• Task details: Scan the entries below. Report each line where the string "ahead" occurs.

▬▬▬

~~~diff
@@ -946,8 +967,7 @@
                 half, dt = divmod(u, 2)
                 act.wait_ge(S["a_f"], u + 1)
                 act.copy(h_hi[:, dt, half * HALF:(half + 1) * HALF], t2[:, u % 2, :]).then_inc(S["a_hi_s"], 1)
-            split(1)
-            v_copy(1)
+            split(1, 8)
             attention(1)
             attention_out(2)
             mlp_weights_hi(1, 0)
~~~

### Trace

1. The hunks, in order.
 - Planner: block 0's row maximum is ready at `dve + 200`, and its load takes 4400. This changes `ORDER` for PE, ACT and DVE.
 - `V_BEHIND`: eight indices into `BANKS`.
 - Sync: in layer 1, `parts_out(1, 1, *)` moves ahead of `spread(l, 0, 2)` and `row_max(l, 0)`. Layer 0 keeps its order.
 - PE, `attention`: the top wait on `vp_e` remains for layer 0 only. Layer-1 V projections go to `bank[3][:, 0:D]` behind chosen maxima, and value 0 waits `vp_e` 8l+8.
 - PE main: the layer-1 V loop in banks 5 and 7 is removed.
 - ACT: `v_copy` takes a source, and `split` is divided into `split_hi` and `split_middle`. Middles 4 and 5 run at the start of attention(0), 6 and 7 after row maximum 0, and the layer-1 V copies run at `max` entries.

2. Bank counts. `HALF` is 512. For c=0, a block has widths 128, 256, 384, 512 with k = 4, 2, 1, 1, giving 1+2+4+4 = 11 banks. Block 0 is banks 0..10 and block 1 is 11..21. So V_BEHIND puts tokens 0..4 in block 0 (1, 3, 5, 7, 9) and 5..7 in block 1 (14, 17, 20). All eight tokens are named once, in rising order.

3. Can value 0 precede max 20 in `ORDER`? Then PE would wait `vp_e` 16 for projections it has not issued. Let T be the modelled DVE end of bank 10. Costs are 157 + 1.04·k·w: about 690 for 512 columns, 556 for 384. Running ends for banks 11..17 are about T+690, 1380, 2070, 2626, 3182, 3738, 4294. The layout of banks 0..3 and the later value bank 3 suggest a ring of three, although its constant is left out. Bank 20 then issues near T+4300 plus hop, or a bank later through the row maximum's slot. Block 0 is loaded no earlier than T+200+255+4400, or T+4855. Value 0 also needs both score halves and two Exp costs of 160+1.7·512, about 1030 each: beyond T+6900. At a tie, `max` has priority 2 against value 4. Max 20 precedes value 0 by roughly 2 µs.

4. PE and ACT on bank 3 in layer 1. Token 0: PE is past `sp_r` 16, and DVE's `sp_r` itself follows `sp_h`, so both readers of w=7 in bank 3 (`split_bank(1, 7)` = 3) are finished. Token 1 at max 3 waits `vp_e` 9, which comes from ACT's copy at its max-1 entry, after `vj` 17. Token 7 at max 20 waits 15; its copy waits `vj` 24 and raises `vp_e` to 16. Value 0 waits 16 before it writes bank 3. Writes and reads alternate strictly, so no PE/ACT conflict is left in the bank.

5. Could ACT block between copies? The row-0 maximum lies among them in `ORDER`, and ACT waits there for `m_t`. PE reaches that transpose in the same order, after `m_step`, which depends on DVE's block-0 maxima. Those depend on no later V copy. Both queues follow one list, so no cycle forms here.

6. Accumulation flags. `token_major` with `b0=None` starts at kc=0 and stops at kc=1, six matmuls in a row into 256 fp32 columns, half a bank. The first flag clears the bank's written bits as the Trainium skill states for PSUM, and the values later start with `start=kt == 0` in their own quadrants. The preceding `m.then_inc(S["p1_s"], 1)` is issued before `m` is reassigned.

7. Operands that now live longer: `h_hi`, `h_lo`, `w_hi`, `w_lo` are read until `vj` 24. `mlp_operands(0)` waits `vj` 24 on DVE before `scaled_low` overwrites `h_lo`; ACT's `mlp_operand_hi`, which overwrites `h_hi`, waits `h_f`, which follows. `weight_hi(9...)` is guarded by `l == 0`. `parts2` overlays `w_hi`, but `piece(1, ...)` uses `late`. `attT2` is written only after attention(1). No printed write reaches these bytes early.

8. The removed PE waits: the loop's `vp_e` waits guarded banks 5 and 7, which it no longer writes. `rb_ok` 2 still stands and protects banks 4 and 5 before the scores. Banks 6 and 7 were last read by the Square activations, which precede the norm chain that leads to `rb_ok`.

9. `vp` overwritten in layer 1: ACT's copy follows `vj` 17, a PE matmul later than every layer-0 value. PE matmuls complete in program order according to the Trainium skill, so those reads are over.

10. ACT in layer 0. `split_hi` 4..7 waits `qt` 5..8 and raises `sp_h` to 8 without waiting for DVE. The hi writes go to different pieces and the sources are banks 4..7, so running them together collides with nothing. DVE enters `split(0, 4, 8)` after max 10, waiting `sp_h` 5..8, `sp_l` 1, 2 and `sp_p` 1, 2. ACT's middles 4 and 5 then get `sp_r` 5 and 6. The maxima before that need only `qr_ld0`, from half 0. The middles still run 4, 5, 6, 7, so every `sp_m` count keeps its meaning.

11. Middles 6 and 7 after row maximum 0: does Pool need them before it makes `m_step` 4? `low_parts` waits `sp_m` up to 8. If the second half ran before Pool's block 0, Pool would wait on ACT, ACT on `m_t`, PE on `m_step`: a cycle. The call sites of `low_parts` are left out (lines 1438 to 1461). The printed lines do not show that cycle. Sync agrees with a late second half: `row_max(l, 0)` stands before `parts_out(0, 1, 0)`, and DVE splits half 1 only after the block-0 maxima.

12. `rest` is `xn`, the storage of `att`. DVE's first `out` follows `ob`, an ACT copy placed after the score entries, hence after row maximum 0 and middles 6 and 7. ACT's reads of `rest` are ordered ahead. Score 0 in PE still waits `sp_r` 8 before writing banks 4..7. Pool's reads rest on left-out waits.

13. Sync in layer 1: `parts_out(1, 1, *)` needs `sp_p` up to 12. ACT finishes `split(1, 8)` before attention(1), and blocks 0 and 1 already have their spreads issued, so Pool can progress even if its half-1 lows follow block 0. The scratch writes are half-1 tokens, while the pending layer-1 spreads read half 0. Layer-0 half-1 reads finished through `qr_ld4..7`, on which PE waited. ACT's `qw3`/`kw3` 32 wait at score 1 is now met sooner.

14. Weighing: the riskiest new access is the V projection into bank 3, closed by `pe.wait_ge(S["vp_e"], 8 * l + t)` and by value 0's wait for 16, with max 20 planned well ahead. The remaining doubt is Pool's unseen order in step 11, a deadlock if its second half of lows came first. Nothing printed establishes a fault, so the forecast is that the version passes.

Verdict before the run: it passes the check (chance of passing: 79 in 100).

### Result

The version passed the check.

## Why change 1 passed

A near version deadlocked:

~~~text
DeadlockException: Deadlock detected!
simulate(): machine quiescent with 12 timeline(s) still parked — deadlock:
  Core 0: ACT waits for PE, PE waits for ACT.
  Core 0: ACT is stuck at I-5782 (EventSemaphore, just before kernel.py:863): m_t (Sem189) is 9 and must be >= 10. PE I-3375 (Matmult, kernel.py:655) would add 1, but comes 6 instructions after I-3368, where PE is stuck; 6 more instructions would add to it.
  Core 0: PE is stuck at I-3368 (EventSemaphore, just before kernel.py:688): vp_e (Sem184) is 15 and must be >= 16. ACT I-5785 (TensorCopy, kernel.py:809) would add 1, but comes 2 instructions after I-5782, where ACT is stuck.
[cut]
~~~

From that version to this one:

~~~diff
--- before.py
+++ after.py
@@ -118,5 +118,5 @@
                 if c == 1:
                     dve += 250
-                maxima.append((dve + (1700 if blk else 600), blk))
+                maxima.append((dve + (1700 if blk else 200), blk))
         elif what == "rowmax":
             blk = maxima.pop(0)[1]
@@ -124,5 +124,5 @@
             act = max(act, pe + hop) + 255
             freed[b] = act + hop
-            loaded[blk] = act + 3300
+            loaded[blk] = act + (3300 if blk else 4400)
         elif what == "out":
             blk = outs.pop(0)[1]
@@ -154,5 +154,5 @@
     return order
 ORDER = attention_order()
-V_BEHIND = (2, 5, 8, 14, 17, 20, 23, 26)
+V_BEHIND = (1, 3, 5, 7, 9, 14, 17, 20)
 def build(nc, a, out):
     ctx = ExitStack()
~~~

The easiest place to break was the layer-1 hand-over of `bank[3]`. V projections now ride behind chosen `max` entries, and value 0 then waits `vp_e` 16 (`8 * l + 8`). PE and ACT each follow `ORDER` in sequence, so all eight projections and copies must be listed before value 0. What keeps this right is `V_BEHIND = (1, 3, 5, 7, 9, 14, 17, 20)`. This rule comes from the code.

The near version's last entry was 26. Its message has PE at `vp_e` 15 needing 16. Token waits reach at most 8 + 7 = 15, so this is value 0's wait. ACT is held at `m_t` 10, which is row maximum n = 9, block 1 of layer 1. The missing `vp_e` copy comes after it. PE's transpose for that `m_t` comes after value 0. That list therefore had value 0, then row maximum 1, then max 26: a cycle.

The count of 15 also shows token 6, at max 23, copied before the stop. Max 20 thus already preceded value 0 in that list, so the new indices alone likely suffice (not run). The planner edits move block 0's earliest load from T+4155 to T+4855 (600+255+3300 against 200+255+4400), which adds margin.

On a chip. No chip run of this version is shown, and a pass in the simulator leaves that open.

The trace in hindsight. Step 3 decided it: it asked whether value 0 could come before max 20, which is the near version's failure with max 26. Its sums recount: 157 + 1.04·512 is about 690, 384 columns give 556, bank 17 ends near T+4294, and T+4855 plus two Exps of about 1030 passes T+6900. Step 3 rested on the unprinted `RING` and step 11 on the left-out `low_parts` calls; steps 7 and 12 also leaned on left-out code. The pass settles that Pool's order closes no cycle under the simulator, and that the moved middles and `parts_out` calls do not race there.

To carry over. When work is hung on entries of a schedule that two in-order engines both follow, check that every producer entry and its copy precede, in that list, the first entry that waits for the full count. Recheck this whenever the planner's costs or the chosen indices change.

▬▬▬

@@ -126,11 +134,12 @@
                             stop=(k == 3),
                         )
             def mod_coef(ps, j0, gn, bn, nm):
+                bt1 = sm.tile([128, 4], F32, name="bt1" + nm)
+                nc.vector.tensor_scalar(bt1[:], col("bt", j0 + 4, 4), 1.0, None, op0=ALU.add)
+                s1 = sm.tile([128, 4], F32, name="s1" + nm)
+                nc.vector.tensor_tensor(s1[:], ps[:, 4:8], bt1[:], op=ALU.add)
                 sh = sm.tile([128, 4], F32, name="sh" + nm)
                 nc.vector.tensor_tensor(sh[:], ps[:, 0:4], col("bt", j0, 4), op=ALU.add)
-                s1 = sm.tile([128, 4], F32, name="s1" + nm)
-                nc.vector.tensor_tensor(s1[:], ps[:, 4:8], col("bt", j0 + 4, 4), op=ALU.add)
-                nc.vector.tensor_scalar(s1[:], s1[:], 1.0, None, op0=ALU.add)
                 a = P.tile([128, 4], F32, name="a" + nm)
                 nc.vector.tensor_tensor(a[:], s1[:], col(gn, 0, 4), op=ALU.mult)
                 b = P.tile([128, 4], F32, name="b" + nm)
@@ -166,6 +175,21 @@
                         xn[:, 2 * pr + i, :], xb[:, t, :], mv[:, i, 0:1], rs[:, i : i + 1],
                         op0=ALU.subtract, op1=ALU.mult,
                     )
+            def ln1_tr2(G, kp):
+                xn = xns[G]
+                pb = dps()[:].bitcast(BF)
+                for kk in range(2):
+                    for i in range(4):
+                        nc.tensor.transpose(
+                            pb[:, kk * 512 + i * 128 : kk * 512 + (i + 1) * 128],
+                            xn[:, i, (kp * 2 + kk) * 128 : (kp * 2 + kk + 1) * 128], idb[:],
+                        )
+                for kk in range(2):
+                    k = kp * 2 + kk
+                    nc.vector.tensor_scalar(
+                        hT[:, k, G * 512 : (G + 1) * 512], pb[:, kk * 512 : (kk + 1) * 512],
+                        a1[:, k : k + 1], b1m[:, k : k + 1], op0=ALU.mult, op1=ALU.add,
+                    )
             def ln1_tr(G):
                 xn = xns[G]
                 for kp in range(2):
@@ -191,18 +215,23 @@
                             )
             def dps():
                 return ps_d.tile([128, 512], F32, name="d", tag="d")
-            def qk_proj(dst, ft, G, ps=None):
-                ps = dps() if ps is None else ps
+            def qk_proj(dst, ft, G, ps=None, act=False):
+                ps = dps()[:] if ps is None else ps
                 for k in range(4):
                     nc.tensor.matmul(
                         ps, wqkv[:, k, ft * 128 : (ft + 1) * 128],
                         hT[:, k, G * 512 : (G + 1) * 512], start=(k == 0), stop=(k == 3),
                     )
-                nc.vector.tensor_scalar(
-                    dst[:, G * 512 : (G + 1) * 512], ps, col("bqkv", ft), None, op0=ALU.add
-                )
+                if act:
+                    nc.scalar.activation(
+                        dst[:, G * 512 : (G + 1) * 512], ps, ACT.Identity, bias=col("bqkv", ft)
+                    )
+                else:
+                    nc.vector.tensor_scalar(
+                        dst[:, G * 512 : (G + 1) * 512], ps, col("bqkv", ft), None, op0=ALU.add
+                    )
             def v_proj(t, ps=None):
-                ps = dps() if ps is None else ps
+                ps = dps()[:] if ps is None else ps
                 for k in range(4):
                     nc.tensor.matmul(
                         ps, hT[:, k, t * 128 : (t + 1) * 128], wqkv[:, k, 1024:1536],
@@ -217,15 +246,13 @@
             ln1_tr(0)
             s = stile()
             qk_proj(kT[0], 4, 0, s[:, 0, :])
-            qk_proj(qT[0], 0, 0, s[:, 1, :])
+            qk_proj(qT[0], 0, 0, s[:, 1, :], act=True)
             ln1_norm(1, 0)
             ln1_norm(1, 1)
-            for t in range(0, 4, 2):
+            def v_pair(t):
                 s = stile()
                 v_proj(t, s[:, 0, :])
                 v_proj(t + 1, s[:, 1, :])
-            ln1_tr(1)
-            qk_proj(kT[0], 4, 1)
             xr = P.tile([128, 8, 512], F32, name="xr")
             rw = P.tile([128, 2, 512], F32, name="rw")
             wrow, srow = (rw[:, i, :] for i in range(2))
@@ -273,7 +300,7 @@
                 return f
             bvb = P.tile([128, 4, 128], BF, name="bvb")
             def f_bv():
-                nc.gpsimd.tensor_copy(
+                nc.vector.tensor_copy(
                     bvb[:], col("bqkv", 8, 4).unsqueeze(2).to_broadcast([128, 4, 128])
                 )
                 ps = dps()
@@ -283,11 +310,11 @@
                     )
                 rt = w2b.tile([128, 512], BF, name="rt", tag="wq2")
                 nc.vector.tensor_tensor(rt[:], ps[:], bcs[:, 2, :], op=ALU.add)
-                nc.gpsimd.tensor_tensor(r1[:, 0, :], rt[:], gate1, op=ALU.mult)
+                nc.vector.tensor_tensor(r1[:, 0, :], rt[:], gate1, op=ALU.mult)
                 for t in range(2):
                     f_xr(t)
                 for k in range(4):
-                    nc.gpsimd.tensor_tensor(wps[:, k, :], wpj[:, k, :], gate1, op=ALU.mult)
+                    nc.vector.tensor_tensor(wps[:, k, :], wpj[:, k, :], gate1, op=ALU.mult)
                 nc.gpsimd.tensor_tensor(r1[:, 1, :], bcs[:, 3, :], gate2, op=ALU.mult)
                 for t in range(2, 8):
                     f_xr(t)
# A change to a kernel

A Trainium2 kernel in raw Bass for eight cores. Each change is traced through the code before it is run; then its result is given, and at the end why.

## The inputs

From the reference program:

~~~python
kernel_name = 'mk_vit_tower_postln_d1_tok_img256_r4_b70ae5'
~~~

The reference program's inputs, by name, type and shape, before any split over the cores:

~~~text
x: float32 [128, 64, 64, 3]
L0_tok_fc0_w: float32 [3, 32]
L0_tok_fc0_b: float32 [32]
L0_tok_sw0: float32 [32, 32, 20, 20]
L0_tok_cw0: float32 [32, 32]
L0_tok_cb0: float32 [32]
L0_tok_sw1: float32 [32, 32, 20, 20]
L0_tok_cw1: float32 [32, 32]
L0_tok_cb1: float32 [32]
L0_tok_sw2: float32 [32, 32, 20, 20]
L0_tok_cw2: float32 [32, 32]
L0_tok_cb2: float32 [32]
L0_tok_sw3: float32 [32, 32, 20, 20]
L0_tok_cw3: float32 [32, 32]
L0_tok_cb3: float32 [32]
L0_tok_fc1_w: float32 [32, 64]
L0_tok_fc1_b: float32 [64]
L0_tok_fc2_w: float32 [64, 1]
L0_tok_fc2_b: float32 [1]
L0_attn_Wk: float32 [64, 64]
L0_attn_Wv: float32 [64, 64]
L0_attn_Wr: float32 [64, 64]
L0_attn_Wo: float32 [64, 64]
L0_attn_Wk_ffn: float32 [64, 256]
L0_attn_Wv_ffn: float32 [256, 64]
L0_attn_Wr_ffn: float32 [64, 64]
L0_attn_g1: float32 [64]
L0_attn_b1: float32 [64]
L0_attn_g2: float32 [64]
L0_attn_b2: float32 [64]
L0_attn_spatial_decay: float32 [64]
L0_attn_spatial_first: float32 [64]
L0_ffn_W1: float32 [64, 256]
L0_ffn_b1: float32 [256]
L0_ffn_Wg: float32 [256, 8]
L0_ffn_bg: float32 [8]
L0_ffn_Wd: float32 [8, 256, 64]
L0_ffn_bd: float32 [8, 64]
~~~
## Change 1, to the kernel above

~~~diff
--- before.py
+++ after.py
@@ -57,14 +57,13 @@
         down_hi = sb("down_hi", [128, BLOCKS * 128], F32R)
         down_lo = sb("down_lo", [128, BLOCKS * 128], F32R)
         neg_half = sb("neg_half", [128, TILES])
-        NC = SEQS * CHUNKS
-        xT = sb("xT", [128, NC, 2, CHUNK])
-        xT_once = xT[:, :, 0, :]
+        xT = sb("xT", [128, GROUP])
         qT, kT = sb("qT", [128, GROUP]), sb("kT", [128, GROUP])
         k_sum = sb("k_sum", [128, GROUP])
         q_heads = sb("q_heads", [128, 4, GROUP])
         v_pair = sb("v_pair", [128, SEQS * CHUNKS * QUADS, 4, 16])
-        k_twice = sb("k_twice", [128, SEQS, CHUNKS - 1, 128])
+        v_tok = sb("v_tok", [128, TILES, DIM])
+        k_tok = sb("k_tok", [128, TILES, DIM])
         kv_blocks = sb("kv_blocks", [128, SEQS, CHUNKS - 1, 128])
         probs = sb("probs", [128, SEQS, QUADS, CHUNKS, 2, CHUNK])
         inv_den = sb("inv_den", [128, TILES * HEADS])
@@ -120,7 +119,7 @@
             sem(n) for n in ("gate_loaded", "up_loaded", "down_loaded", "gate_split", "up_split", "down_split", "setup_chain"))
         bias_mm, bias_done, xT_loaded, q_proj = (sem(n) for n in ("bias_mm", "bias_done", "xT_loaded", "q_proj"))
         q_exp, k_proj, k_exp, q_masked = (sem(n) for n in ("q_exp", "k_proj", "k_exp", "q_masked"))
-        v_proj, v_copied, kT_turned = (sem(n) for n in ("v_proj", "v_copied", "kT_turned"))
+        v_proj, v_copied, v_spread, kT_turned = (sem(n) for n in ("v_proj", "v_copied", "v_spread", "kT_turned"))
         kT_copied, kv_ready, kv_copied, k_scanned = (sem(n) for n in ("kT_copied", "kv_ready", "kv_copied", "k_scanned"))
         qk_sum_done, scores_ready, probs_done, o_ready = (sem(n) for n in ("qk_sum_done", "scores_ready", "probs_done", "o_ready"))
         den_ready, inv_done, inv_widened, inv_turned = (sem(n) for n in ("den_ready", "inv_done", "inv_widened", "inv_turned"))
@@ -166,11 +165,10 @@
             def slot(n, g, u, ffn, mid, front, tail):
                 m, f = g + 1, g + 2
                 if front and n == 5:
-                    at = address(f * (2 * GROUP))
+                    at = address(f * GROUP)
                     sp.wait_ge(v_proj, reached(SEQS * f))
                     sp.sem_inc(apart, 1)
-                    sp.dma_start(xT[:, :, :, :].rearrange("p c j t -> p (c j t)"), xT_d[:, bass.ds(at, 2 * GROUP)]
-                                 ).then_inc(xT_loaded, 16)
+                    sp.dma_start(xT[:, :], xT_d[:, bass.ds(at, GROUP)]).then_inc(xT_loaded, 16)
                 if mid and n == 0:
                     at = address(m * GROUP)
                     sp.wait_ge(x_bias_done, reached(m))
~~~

▬▬▬

• Your response:
 - Sync: in layer 1, `parts_out(1, 1, *)` moves ahead of `spread(l, 0, 2)` and `row_max(l, 0)`. Layer 0 keeps its order.
12. `rest` is `xn`, the storage of `att`. DVE's first `out` follows `ob`, an ACT copy placed after the score entries, hence after row maximum 0 and middles 6 and 7. ACT's reads of `rest` are ordered ahead. Score 0 in PE still waits `sp_r` 8 before writing banks 4..7. Pool's reads rest on left-out waits.
14. Weighing: the riskiest new access is the V projection into bank 3, closed by `pe.wait_ge(S["vp_e"], 8 * l + t)` and by value 0's wait for 16, with max 20 planned well ahead. The remaining doubt is Pool's unseen order in step 11, a deadlock if its second half of lows came first. Nothing printed establishes a fault, so the forecast is that the version passes.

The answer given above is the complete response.